Architecture Overview
BROADCOM VideoCore® IV 3D Architecture Reference Guide
September 16, 2013 • VideoCoreIV-AG100-R Page 14
®
VideoCore® IV 3D Architecture Guide
Scalability is principally provided by multiple instances of a special purpose floating-point shader processor,
termed a Quad Processor (QPU). The QPU is a 16-way SIMD processor. Each processor has two vector floating-
point ALUs which carry out multiply and non-multiply operations in parallel with single instruction cycle
latency. Internally the QPU is a 4-way SIMD processor multiplexed 4× over four cycles, making it particularly
suited to processing streams of quads of pixels.

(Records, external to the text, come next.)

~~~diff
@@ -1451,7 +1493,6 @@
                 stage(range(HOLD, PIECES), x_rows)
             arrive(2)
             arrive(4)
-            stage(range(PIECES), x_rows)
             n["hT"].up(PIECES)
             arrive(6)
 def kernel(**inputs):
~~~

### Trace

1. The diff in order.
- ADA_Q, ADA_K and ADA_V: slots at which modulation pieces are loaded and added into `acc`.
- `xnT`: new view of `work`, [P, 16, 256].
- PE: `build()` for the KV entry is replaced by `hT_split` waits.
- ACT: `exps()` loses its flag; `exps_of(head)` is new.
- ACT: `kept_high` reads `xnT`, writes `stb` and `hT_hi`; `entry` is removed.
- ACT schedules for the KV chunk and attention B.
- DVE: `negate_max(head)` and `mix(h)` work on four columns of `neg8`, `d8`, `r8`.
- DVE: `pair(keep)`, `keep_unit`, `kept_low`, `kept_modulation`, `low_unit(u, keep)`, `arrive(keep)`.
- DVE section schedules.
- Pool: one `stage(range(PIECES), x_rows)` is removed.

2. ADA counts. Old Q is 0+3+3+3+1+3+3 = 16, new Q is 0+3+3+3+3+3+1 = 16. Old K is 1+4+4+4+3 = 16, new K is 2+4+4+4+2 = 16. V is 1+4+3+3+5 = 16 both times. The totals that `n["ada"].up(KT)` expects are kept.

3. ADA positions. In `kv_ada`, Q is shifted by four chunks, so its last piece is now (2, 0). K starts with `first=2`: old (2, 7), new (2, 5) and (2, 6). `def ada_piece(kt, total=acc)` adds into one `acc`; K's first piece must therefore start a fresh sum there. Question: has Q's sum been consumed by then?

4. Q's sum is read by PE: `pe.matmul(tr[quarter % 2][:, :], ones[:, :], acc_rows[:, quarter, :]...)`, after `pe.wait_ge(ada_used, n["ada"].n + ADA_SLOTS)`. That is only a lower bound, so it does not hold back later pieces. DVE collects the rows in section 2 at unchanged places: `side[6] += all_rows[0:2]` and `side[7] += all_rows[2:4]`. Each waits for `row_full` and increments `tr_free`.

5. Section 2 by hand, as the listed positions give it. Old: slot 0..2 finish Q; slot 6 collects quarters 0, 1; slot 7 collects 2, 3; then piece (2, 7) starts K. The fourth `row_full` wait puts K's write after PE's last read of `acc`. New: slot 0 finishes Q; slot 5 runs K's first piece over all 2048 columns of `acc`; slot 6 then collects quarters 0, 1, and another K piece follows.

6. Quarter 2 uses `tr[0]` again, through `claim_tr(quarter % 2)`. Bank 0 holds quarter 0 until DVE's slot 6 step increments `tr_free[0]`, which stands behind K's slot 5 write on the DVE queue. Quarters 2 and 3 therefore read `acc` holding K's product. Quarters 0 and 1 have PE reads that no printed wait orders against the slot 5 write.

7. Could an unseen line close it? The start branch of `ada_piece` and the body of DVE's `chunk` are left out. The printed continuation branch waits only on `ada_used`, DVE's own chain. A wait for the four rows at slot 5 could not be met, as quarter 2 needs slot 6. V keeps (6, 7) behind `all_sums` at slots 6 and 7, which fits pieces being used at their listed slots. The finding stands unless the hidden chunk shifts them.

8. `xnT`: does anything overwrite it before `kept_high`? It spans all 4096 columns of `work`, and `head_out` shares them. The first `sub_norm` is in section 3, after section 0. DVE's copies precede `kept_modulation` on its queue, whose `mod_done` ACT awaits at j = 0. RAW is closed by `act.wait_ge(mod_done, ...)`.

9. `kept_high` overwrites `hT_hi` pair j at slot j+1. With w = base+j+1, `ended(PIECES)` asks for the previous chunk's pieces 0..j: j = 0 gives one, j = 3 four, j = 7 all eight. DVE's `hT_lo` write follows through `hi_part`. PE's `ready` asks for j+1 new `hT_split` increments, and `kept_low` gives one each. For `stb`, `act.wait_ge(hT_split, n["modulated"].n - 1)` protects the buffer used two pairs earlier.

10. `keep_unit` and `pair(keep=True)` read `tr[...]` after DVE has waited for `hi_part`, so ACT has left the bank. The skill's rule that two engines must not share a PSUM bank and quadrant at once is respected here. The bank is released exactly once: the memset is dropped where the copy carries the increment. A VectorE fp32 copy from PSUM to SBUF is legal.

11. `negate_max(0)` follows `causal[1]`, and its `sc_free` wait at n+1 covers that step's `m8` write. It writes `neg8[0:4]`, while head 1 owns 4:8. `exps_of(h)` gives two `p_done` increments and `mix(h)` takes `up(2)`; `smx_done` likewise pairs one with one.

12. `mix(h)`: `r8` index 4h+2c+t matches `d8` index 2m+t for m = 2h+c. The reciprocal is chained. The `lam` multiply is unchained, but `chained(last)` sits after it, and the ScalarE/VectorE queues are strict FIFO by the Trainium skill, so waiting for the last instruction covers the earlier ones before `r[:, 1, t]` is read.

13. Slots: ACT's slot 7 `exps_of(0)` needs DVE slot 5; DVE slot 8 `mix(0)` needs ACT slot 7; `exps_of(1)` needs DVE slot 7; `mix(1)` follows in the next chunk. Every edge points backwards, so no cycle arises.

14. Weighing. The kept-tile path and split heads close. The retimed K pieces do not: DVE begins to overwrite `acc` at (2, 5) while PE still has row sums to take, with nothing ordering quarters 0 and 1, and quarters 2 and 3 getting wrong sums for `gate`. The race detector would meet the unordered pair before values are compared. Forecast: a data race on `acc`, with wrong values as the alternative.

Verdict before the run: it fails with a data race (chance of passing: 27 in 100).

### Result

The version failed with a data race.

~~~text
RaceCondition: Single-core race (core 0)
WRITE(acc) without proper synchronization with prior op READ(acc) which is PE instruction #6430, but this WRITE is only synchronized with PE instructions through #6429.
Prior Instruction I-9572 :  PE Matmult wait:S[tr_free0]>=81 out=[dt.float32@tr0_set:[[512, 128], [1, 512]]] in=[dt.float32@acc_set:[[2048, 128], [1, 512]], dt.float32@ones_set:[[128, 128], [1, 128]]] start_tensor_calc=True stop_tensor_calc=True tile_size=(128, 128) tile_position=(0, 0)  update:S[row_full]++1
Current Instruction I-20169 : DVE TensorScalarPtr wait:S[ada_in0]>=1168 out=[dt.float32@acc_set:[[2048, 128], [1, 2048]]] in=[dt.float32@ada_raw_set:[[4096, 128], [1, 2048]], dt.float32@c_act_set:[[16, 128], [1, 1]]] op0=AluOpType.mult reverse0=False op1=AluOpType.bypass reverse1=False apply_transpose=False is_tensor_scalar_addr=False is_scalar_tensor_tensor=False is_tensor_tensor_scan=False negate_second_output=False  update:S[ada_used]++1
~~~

QPUs are organized into groups of up to four, termed slices, which share certain common resources. Each slice
shares an instruction cache, a Special Function Unit (for recip/recipsqrt/log/exp functions), one or two Texture
and Memory lookup Units (TMU), and Interpolation units for interpolation of varyings (VRI).
The Vertex Cache Manager and DMA (VCM and VCD) collect together batches of vertex attributes and place
these into the Vertex Pipe Memory (VPM). Each batch of vertices is shaded by one of the QPUs and the results
are stored back into the VPM.
In the tile binning phase, only the vertex coordinate transform part of the vertex shading is performed. The
Primitive Tile Binner (PTB) fetches the transformed vertex coordinates from the VPM, and works out which
tiles, if any, each primitive overlaps. As it goes along the PTB builds a list in memory for each tile, which contains
all the primitives impacting that tile, plus references to any state changes that apply.
The Primitive Setup Engine (PSE) fetches shaded vertex data from the VPM and calculates setup data for
rasterising primitives and the coefficients of the equations for interpolating varyings. The rasteriser setup
parameters and the Z and W interpolation coefficients are fed to the Front End Pipeline (FEP), but the varyings
interpolation coefficients are stored directly to a memory in every QPU slice, where they are used for just-in-
time interpolation.
The Front End Pipeline (FEP) includes the Rasteriser, Z interpolation, Early-Z test, W interpolation and W
reciprocal functions, operating at 4 pixels per clock. The early-z test uses a reduced resolution shadow of the
tile’s Z-buffer, which is maintained by the tile buffer block. Each group of four successive quads of 4 pixels
output by the FEP is stored into dedicated registers mapped into the QPU which is scheduled to carry out
fragment shading for that group of quads.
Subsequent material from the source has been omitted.